→ **What is expected**
Using the entries that follow, write out the line containing "Core 0, ins I-1124, InstMatmult", the line containing "Core 0, ins I-1126, InstMatmult", and every line between them, exactly and nothing else.

→ **Data records**
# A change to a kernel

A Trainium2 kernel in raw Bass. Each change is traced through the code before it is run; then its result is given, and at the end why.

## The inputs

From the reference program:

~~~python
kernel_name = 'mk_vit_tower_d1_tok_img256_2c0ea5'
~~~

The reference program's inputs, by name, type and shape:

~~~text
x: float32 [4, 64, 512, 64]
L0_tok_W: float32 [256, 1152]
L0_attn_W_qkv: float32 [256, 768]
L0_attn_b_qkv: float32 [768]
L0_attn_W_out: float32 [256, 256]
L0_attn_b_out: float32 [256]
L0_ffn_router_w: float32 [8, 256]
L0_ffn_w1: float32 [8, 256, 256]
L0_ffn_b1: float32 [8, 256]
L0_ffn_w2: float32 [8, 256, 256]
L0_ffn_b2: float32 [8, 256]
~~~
...
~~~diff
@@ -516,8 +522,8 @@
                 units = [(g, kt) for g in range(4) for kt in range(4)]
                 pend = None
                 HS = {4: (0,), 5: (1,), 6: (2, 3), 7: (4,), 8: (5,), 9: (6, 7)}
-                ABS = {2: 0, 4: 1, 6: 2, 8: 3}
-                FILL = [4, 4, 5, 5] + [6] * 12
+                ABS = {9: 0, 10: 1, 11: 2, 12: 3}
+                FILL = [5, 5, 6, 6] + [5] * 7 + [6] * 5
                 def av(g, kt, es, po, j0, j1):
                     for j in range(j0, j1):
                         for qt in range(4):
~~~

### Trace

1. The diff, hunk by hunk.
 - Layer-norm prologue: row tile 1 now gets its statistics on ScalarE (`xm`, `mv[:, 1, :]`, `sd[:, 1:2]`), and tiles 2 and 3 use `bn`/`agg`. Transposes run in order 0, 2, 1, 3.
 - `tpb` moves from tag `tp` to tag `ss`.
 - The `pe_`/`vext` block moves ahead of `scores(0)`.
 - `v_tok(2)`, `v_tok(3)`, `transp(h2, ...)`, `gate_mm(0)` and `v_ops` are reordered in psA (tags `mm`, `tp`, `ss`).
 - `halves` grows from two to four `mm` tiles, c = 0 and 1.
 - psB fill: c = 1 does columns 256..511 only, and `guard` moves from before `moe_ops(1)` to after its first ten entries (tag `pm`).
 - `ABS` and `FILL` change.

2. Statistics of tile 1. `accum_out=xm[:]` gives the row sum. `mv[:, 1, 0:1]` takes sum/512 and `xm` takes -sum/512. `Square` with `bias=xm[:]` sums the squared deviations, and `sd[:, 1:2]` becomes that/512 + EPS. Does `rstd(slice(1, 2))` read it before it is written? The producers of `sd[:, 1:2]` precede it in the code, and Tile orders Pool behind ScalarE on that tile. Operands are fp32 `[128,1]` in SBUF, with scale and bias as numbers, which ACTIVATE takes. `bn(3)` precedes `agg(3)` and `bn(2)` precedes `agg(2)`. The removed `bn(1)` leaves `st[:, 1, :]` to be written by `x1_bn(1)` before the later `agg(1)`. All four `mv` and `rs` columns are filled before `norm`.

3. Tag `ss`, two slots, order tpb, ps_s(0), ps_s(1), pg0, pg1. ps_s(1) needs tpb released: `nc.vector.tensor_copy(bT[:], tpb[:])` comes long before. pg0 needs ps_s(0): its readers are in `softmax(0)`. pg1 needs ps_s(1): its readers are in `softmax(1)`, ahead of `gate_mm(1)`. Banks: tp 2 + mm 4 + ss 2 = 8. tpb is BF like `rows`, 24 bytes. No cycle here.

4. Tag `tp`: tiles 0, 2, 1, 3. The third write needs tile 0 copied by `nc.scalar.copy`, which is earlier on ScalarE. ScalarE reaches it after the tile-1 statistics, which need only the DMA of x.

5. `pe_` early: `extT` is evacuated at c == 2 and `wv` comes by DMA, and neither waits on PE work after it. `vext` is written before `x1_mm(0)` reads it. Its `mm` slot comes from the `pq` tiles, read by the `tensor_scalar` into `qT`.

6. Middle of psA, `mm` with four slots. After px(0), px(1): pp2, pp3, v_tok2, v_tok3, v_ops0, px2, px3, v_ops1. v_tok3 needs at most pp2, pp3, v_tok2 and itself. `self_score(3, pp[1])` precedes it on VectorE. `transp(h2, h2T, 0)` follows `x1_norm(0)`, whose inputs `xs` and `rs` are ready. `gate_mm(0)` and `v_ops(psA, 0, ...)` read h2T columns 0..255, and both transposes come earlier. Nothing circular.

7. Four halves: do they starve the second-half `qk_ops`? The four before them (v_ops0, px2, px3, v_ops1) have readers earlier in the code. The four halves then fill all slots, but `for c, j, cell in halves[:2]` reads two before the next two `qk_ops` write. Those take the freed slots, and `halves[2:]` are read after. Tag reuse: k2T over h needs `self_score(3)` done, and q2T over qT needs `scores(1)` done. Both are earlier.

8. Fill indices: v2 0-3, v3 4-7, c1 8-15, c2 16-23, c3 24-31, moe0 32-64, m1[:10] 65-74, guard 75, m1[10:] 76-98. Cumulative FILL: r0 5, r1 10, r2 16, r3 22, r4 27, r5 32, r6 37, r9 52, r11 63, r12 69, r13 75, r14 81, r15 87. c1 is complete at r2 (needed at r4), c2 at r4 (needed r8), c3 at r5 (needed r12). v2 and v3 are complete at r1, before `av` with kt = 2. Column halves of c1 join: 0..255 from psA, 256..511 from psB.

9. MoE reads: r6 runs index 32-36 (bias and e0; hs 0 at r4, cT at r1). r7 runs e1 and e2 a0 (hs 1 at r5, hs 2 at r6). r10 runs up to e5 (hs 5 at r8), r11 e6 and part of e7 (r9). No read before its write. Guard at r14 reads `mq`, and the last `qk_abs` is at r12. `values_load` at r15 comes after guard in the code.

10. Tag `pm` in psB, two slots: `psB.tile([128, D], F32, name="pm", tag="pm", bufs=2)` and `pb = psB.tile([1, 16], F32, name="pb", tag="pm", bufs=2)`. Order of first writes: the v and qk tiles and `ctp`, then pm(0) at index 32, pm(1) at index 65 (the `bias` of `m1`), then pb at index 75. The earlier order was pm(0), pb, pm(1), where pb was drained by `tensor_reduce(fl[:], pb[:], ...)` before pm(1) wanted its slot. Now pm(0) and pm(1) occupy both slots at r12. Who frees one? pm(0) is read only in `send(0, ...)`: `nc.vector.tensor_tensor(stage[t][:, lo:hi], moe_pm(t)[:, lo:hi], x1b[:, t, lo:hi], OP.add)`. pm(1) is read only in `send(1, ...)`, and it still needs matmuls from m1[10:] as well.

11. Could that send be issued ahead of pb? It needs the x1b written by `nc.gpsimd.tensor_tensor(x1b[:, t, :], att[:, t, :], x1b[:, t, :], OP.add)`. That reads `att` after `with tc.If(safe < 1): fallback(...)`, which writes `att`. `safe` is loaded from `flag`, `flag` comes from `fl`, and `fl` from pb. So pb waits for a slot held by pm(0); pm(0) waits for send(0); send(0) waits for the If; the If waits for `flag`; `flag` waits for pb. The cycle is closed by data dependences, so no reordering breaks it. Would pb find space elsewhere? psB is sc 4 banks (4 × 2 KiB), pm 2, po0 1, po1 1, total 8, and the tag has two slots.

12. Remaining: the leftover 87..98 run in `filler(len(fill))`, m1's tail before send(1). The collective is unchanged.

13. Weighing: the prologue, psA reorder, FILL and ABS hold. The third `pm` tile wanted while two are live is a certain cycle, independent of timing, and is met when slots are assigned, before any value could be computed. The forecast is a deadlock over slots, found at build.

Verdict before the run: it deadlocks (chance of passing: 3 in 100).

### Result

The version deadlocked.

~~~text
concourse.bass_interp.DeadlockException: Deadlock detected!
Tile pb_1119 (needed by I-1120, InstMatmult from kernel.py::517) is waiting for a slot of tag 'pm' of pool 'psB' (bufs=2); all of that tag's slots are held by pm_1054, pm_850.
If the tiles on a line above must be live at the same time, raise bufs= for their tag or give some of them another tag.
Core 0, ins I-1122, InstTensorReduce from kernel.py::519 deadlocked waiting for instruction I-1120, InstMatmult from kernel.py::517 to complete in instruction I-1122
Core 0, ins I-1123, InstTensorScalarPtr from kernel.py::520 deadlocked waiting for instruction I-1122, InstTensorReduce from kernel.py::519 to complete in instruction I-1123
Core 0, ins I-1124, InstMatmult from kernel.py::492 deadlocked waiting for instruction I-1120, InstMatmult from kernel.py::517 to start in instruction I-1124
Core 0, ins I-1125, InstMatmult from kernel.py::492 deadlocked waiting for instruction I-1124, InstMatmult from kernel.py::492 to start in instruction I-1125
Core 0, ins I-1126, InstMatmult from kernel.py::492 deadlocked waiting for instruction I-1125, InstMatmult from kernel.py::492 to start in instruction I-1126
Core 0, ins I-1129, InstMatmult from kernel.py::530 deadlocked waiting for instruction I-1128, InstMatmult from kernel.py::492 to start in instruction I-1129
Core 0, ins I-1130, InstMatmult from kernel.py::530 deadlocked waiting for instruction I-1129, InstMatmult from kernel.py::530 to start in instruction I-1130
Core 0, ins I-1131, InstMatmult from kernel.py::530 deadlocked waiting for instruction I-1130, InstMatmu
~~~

→ **Worked solution**
Core 0, ins I-1124, InstMatmult from kernel.py::492 deadlocked waiting for instruction I-1120, InstMatmult from kernel.py::517 to start in instruction I-1124
Core 0, ins I-1125, InstMatmult from kernel.py::492 deadlocked waiting for instruction I-1124, InstMatmult from kernel.py::492 to start in instruction I-1125
Core 0, ins I-1126, InstMatmult from kernel.py::492 deadlocked waiting for instruction I-1125, InstMatmult from kernel.py::492 to start in instruction I-1126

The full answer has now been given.